Même si une autre organisation dispose des moyens politiques et militaires importants et suffisants pour sanctionner unilatéralement un Etat, elle doit se présenter au Conseil de sécurité en vue d’obtenir de celui-ci le permis d’agir (Chapitre VIII de la charte de l’ONU).
Lorsqu’une organisation régionale accuse un autre de violer le droit international et que le comportement de ce dernier menace la paix et la sécurité internationales, sauf si cette attitude constitue une agression, dans quel cas la légitime défense est admise, elle est tenue de saisir le Conseil de sécurité pour que ce dernier apprécie si ce cas appelle l’emploi de la force « dans l’intérêt commun » et décide l’action nécessaire par des mesures coercitives.

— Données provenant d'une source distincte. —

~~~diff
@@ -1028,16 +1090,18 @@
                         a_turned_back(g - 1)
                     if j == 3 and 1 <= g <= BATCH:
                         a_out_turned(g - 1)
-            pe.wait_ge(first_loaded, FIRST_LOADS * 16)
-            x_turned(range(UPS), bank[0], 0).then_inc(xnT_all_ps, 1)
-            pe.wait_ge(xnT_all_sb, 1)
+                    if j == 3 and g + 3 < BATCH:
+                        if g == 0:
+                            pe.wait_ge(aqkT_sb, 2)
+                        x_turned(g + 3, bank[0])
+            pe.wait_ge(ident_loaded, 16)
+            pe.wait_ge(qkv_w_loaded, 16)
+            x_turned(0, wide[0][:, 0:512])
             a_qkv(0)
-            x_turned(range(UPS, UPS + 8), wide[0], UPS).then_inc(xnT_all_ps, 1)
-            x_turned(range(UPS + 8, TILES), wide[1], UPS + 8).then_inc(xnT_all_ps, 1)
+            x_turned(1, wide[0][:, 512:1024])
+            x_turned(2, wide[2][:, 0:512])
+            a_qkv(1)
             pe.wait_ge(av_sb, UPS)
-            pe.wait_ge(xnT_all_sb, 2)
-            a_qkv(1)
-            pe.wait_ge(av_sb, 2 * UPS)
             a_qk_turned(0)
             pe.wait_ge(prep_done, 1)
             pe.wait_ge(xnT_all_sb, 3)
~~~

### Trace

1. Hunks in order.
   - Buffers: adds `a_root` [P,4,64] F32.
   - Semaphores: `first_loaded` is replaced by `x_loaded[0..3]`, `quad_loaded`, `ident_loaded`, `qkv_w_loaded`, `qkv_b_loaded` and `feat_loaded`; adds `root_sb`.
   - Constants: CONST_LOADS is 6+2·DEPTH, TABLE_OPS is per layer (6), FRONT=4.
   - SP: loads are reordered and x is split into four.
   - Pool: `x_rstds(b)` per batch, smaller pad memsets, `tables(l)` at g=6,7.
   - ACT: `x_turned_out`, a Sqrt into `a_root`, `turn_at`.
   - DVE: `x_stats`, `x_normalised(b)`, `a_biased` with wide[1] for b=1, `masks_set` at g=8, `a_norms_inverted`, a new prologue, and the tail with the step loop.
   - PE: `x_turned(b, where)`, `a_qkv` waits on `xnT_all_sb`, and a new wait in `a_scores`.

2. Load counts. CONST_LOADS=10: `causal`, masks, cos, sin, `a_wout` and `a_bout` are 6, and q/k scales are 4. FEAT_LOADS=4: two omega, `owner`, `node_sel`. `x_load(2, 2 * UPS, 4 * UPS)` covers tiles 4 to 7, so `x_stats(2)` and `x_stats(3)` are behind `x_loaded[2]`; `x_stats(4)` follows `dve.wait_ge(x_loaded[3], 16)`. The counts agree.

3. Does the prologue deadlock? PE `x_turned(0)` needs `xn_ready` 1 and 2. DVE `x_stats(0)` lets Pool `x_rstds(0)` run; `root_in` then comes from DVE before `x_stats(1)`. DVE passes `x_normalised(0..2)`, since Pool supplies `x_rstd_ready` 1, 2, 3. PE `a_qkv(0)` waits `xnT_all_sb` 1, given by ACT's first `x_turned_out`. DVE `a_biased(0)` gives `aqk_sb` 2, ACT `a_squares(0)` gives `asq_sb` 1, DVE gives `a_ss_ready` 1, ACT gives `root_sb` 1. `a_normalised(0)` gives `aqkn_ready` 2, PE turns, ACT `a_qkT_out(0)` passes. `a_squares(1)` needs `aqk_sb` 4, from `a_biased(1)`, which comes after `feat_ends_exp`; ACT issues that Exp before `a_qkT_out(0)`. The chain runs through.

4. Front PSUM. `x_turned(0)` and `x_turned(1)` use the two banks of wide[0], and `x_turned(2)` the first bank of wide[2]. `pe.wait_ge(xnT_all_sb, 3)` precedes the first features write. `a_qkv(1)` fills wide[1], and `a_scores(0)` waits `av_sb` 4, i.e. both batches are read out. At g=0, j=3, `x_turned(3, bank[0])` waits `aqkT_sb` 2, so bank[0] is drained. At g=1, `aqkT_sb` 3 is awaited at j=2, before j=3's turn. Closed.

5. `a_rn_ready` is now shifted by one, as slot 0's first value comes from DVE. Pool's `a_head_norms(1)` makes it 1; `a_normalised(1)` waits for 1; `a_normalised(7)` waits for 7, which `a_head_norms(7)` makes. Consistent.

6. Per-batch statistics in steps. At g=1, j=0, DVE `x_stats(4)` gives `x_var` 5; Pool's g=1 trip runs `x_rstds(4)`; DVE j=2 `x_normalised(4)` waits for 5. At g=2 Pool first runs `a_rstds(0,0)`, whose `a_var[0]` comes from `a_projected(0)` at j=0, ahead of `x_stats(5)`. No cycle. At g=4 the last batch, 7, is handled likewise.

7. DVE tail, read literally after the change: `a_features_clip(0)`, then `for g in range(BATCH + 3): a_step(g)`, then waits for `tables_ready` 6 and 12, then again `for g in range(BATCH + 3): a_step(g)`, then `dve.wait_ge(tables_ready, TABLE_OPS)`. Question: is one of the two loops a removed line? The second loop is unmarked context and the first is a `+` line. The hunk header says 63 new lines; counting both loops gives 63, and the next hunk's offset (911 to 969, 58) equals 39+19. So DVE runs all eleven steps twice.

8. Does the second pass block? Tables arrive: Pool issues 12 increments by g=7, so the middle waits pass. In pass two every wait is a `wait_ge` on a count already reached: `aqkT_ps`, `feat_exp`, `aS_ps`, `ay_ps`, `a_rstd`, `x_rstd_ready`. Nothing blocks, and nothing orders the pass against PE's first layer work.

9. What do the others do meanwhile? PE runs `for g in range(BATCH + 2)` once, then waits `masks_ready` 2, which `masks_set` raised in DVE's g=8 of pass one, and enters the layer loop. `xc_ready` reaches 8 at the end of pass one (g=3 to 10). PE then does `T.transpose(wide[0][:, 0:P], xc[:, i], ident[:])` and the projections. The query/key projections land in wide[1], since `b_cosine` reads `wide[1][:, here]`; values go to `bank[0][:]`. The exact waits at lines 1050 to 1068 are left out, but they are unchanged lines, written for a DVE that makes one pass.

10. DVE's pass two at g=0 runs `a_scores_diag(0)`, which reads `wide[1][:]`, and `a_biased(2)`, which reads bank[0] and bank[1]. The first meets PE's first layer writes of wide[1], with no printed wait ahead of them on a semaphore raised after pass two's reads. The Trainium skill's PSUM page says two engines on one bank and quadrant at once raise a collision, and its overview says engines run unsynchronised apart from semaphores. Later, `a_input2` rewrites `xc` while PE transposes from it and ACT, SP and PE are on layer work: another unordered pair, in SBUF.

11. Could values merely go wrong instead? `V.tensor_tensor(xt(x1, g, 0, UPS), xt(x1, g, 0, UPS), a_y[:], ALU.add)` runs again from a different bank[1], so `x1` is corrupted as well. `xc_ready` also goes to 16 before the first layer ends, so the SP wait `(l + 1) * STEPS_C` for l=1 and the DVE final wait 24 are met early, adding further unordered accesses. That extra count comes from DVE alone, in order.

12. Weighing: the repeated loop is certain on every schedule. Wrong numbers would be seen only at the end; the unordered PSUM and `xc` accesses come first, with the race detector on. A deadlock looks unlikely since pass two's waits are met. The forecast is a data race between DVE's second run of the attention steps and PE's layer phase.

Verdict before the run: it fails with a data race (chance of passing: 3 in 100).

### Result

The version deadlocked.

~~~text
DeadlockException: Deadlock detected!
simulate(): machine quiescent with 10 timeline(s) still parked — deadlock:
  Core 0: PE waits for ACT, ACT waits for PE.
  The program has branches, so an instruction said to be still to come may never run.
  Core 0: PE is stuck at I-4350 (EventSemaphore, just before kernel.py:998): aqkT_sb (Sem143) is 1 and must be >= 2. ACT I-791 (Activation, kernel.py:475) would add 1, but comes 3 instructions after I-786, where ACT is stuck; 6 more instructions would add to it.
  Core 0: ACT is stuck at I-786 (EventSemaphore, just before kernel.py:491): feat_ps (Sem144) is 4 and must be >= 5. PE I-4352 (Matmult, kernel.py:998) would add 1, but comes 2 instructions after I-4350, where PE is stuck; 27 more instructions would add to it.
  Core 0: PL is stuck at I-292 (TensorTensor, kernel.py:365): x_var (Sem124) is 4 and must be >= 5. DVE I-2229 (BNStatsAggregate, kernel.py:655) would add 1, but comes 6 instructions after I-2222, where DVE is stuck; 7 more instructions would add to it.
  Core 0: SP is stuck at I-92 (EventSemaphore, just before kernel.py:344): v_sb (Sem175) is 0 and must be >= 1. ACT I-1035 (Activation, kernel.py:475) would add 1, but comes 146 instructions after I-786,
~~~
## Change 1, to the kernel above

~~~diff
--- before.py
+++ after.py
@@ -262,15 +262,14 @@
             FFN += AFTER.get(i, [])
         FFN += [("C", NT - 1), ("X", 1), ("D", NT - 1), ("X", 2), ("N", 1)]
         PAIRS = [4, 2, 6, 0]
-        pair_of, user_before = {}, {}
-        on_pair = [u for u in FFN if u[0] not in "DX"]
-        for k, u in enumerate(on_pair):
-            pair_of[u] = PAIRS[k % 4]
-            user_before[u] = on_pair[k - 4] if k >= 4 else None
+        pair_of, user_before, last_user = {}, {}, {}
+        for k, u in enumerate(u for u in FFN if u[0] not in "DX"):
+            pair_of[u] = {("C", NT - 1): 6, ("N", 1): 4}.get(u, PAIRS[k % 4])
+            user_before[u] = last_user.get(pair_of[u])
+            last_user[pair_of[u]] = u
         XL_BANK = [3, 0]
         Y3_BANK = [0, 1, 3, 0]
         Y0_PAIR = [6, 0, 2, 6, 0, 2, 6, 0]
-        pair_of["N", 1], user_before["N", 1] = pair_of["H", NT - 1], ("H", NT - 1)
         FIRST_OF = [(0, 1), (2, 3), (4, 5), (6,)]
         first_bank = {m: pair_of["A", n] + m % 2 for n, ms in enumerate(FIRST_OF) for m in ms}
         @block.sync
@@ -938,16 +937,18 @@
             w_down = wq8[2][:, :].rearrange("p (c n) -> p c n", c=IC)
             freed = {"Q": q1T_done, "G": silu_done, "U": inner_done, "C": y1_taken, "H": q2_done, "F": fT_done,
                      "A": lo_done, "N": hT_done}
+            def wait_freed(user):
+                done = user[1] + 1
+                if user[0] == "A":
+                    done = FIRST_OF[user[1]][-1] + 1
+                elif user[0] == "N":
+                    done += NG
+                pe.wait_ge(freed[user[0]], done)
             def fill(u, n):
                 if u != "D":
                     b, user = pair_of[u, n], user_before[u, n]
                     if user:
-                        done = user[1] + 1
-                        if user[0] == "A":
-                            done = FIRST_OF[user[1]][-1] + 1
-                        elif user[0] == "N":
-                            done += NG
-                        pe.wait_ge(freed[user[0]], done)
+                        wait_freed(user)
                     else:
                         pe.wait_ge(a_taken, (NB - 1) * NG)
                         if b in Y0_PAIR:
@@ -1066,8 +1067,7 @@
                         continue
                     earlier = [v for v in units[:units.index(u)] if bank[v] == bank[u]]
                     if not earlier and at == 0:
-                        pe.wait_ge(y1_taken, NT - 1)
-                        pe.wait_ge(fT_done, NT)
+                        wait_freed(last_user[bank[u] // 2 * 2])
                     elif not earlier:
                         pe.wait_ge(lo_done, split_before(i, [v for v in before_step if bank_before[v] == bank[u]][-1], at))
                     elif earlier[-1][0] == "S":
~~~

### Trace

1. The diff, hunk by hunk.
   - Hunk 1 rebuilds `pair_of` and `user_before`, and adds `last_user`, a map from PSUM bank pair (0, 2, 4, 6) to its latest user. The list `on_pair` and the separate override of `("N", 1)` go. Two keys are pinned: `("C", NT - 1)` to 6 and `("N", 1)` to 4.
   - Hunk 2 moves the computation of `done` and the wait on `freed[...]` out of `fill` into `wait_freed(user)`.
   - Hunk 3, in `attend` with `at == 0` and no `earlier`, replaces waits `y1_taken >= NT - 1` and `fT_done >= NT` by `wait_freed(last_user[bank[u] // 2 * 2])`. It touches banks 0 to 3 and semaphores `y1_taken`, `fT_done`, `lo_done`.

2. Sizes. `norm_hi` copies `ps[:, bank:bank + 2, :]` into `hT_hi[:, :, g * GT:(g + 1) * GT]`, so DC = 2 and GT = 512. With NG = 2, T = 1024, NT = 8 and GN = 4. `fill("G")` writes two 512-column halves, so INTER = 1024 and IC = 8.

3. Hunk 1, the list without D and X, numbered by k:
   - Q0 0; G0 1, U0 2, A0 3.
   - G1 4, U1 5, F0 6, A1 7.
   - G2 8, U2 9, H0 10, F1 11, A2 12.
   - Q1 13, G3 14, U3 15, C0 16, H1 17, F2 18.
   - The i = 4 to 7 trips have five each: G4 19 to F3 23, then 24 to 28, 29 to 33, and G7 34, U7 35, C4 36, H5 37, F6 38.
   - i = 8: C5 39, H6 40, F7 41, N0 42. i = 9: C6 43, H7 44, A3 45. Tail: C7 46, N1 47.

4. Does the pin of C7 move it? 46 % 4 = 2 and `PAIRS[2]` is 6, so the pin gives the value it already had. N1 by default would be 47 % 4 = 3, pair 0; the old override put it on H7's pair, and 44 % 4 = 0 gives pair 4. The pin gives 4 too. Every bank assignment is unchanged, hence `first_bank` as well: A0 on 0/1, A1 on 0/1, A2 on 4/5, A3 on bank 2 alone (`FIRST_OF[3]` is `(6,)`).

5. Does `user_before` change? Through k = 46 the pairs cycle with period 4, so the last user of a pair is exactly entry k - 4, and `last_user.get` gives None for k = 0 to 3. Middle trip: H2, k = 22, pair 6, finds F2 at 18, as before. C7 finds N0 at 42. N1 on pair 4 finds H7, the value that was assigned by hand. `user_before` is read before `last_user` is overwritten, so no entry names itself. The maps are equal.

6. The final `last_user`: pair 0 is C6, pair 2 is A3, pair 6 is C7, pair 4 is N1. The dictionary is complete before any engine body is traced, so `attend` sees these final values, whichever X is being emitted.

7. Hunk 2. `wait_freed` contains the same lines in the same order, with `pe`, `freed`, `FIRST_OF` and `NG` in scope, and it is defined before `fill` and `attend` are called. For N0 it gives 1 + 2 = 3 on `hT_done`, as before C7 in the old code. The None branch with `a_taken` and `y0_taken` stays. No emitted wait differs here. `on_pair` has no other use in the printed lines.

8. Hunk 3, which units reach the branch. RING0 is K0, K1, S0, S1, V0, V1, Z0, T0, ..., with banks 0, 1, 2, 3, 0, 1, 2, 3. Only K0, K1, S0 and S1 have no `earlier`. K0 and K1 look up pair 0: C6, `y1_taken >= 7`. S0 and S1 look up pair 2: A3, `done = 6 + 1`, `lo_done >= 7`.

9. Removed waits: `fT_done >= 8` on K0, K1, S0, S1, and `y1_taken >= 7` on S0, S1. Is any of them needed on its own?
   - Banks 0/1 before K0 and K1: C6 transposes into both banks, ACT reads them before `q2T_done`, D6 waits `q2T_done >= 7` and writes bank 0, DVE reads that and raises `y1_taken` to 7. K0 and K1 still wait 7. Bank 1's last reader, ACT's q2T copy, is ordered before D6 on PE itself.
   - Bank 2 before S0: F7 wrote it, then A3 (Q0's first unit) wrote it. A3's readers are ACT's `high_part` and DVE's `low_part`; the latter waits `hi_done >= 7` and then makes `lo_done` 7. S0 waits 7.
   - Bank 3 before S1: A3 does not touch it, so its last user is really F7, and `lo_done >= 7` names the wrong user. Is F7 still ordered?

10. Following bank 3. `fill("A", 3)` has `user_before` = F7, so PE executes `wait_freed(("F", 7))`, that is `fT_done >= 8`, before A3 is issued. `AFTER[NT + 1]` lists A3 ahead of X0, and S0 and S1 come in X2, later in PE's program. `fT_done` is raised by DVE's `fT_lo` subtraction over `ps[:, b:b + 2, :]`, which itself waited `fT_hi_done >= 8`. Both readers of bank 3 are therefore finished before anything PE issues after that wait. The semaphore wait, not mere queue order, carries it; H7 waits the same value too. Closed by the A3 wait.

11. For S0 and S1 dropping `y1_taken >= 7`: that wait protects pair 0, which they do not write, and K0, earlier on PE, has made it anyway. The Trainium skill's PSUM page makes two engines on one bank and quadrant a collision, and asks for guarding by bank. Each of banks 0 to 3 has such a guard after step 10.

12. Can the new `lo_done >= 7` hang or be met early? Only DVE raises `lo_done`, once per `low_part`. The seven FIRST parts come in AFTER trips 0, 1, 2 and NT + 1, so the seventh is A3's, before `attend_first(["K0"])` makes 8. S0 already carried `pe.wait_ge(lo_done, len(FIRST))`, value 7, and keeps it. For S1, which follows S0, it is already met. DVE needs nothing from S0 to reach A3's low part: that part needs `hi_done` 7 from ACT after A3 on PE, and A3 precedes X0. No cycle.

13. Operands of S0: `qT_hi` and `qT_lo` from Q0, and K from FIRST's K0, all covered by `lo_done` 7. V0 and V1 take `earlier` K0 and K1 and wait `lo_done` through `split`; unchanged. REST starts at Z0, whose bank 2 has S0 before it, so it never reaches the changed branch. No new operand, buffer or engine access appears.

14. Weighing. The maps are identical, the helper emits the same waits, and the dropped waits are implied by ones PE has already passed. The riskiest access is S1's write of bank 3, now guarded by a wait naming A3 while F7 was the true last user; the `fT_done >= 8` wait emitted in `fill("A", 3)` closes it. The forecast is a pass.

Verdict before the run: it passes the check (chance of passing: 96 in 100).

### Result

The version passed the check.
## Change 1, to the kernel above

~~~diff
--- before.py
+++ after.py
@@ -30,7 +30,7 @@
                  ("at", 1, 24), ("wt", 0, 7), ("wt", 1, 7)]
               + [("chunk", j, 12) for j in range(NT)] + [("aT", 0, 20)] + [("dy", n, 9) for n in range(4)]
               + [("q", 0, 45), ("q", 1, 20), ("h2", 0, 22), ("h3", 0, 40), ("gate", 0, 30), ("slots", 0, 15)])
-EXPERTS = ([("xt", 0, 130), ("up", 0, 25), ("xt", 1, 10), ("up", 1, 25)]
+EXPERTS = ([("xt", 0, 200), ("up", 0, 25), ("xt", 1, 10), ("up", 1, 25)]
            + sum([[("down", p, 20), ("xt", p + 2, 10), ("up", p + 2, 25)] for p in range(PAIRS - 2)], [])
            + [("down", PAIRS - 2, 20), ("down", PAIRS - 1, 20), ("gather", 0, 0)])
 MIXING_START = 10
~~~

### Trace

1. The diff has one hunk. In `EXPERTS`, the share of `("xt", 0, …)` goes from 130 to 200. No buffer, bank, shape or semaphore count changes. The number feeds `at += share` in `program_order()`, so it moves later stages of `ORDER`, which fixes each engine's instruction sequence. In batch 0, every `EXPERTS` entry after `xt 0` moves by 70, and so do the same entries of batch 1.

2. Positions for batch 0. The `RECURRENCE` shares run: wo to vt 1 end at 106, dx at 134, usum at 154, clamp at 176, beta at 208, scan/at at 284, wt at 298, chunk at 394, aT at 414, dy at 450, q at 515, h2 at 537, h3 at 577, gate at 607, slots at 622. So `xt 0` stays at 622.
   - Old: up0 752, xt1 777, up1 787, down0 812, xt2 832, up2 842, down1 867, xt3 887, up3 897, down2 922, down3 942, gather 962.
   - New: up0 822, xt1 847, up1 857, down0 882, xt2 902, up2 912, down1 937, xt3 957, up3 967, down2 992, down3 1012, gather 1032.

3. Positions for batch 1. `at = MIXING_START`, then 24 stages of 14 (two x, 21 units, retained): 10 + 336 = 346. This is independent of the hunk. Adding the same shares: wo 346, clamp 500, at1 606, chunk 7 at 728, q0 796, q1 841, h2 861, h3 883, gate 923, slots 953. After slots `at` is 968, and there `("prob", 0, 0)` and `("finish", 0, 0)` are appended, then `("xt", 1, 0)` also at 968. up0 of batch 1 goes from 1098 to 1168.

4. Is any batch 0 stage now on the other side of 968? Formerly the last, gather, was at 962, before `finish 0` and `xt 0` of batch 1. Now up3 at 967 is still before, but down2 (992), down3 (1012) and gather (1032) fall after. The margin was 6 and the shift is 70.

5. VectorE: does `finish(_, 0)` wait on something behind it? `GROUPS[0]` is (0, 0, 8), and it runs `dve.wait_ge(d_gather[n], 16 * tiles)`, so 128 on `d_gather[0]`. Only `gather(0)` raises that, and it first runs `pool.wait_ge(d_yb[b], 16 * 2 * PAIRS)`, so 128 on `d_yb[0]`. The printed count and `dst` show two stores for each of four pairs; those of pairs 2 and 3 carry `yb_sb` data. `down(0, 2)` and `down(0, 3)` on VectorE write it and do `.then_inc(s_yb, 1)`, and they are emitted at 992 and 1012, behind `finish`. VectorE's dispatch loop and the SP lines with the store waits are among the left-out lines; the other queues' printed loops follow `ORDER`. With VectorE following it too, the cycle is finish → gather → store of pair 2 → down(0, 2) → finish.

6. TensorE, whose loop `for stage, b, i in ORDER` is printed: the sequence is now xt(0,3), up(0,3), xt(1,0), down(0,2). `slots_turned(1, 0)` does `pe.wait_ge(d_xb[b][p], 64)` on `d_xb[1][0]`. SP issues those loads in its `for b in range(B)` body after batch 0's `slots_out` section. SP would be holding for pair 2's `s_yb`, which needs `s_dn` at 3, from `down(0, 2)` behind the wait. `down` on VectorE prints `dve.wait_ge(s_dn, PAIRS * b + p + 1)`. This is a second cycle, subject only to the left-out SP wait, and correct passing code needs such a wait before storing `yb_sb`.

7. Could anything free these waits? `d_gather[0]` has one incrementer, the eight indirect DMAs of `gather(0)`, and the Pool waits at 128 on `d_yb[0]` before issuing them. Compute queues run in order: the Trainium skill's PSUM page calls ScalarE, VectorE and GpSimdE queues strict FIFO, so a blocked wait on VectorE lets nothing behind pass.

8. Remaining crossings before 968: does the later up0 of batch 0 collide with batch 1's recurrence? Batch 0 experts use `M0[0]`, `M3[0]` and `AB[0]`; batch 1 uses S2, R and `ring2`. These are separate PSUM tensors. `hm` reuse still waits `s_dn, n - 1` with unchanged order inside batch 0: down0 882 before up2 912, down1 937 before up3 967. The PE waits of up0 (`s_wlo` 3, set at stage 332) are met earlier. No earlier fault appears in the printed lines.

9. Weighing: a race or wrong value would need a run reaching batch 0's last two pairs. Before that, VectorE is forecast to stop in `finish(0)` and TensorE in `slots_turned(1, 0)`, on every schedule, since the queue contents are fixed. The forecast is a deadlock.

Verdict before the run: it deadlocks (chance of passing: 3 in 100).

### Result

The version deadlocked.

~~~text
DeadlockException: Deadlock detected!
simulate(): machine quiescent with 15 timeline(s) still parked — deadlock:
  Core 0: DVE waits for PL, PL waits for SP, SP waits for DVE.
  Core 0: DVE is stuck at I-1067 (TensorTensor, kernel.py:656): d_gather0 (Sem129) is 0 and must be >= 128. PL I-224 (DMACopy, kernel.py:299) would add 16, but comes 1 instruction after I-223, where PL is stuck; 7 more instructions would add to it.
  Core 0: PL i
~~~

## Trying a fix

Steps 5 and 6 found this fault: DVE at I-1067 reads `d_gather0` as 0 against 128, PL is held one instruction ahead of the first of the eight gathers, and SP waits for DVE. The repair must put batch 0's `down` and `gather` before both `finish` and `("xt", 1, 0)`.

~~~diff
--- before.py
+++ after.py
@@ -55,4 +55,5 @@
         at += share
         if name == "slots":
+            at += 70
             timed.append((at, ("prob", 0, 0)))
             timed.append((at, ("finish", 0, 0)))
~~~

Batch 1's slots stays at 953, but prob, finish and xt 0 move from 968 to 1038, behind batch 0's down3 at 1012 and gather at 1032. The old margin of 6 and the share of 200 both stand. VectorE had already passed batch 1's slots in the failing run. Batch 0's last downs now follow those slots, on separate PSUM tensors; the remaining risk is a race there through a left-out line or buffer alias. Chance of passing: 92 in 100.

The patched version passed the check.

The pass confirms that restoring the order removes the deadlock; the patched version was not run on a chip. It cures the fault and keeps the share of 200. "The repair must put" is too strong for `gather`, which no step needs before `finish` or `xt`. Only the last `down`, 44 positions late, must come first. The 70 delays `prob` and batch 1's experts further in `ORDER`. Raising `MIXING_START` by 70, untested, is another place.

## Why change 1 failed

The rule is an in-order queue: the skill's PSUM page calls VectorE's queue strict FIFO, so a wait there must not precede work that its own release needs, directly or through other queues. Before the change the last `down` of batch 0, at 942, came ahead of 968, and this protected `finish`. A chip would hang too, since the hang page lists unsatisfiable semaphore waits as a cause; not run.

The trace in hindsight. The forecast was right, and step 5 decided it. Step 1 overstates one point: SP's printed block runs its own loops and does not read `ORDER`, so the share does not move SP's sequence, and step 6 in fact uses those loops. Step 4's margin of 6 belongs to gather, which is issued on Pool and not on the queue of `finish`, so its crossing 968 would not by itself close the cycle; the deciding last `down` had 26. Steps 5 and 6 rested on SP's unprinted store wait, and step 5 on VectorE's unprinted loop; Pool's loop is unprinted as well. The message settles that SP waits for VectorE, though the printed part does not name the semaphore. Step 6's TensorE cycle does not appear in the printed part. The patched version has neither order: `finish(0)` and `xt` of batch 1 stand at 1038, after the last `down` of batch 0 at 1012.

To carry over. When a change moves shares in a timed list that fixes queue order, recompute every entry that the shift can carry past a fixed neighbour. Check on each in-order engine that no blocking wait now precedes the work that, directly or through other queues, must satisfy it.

En dehors de l’ONU, aucune autre organisation ne peut, sans l’autorisation du Conseil de sécurité, décider d’imposer une sanction contre un Etat souverain.
Certes, l’UE s’est dotée de nouvelles compétences en politique étrangère depuis le Traité de Maastricht, et a déjà pris de nombreux actes destinés à mettre en place des régimes de sanctions autonomes. Elle applique pour ce faire des sanctions dites intelligentes consistant à imposer des interdictions d’entrée sur le territoire européen des personnalités et de gel des avoirs des dirigeants de certains Etats. Mais ce comportement ne peut être qu’une épreuve de force dépourvue de toute base légale aux yeux du droit international.
La règle déterminant le contenu de ces sanctions, la qualité de l’entité habilitée à les décider et la forme dans laquelle un tel acte est pris, sont contraires à la Charte de l’Organisation des Nations Unies et violent les principes de souveraineté et de non-ingérence dans les affaires intérieures de l’Etat guinéen.
Lorsqu’un membre de l’Organisation enfreint le droit international, les autres Etats peuvent s’adresser au Conseil pour que des mesures efficaces soient prises à son encontre afin d’éviter que le droit impérial égoïstement imposé par la volonté unilatérale d’une puissance n’efface pas le droit international émanant du concours des volontés d’entités égales et souveraines.
En somme, il est clairement établi que l’Union européenne n’a ni la légalité, ni la légitimité pour se passer en gendarme du monde.
Abdourahamane WASSOLO DIALLO, Juriste et Enseignant-chercheur à la Faculté des scientifiques juridiques et politiques de L »UGLC-SC.